- Il report pubblicato questa settimana “Stato delle piante e dei funghi 2020 a livello globale”, nato dagli sforzi collaborativi di 200 scienziati provenienti da 42 paesi, verte su di una valutazione complessiva delle piante e dei funghi da un punto di vista alimentare nonché come carburante, strumento di resilienza urbana e altro ancora.
- Nel 2019 sono state descritte 1.942 specie di piante e 1.886 specie di funghi, alcune delle quali strettamente imparentate a specie conosciute per le loro proprietà medicinali e perciò potenzialmente importanti dal punto di vista medico.

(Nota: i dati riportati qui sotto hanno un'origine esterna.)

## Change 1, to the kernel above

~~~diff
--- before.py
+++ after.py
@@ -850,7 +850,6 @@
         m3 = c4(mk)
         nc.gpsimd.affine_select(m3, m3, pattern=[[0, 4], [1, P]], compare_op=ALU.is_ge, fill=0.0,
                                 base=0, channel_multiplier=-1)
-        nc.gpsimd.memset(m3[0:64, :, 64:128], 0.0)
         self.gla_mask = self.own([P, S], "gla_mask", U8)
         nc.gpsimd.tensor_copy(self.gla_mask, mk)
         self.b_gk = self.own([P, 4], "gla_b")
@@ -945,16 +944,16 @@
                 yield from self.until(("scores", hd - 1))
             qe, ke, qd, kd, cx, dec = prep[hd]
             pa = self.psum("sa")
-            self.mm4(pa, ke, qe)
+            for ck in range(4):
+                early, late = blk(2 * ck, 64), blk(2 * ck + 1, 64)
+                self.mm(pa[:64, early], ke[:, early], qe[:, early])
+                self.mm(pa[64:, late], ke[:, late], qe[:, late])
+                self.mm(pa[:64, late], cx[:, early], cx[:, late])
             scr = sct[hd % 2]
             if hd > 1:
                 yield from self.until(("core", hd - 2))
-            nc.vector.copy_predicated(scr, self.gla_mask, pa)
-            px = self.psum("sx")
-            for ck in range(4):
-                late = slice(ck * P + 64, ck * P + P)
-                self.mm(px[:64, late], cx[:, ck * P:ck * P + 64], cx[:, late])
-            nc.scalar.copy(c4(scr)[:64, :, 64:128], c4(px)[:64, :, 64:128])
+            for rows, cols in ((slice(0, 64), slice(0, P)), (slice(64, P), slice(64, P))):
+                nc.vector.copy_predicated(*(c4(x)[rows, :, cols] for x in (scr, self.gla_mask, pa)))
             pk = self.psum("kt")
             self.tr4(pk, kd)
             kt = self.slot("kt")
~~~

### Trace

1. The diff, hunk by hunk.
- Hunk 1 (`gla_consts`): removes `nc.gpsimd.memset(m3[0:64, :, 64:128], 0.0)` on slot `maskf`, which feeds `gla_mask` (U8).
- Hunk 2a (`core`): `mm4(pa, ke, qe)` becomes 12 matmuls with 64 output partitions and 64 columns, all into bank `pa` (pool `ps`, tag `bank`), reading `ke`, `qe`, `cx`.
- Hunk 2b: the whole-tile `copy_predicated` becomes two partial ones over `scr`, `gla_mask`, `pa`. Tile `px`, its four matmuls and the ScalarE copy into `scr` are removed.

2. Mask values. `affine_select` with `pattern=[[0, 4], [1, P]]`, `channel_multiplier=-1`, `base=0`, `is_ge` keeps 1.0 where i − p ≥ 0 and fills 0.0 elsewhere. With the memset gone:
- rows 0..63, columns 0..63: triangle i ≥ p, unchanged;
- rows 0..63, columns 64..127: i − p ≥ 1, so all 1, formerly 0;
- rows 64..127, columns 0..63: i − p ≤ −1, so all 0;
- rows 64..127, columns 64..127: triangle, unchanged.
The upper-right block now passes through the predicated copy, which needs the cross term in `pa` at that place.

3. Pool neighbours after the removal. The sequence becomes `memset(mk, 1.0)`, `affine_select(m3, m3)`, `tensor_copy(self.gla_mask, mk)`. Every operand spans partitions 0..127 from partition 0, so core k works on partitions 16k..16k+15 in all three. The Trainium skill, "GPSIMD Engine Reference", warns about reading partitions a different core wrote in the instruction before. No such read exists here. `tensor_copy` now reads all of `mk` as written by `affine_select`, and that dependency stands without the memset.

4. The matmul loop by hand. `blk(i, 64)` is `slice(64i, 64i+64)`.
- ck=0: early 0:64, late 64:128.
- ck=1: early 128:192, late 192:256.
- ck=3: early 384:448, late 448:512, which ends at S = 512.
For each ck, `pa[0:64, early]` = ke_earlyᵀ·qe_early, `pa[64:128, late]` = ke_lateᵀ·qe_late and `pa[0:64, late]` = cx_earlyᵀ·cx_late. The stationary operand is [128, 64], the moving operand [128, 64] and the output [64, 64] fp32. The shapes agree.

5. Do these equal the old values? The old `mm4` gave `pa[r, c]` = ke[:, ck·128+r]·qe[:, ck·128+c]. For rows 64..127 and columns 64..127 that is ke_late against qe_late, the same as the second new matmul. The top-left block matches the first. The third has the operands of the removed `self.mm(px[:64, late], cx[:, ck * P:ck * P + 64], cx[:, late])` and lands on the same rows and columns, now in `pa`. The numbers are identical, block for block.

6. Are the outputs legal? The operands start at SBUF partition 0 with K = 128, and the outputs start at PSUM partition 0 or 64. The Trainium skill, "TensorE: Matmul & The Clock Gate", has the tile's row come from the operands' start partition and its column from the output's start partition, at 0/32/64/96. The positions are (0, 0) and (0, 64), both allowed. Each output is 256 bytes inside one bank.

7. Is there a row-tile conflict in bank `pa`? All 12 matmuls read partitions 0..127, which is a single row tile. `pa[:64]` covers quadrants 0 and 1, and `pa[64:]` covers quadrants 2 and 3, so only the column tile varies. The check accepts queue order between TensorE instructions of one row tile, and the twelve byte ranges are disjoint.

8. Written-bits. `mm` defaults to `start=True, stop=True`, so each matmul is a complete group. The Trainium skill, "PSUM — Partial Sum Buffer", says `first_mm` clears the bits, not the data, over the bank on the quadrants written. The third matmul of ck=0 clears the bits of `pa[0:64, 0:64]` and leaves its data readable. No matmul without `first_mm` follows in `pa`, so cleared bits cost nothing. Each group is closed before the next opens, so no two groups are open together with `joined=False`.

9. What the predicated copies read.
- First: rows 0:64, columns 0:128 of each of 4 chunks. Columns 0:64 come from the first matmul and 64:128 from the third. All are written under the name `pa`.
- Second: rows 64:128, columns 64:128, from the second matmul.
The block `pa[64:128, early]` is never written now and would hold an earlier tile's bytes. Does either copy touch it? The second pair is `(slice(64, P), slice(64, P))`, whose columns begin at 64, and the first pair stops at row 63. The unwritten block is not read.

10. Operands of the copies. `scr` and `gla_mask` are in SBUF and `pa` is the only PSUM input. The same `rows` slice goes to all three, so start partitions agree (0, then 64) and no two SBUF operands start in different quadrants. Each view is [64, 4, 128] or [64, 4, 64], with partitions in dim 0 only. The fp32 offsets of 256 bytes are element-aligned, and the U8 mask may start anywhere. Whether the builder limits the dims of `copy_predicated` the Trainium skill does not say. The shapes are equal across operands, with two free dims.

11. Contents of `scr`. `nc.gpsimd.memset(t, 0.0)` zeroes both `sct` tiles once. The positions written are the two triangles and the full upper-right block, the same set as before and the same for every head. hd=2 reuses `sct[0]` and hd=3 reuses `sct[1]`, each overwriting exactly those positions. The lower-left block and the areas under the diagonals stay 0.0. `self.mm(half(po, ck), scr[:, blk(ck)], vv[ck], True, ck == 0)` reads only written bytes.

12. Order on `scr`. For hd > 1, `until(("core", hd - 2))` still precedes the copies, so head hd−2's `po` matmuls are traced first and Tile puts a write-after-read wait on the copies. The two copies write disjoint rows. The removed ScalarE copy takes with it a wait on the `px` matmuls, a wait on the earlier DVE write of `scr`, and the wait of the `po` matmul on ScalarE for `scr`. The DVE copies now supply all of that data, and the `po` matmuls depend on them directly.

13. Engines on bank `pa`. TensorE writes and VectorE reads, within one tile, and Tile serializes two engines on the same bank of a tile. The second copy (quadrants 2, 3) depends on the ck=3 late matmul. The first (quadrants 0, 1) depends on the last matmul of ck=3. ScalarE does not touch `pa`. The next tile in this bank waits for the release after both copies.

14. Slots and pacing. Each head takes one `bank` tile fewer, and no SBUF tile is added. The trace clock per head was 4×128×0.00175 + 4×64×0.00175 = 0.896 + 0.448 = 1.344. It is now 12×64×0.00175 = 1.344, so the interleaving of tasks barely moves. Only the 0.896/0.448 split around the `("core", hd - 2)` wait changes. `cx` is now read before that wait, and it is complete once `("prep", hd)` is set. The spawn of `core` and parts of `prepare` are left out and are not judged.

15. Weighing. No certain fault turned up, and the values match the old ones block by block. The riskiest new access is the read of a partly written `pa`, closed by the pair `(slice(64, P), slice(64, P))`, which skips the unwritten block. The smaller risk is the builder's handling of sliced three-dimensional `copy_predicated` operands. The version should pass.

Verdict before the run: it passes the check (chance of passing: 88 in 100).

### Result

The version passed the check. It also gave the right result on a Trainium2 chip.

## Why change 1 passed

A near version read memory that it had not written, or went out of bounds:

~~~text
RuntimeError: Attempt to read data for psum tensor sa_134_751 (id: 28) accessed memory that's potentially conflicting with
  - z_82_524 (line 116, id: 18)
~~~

- Secondo il report, più di 7.000 piante commestibili offrono un grande potenziale come colture per il futuro in quanto rispondono a criteri quali l’essere nutrienti, resistenti e storicamente utilizzate come fonte di cibo.
- Si stima che circa il 40% delle specie di piante sia a rischio di estinzione.
Lo spazio cosmico, le profondità degli oceani e la fisica quantistica sono campi ideali per effettuare scoperte. Si tratta di aree, o meglio frontiere, inesplorate della scienza. Un’altra frontiera potrebbe però nascondersi proprio davanti ai nostri occhi, sotto ai nostri piedi o fuori dalla finestra nel regno delle piante e dei funghi.
Nel solo 2019, sono state descritte dagli scienziati 1.942 nuove specie di piante e 1.886 specie di funghi. Alcune di queste piante appartengono alla famiglia di cui fanno parte l’aglio e la cipolla, altre sono state identificate come specie selvatiche di manioca e altre ancora sono strettamente imparentate con specie conosciute per le loro proprietà mediche e perciò potenzialmente utili per la medicina.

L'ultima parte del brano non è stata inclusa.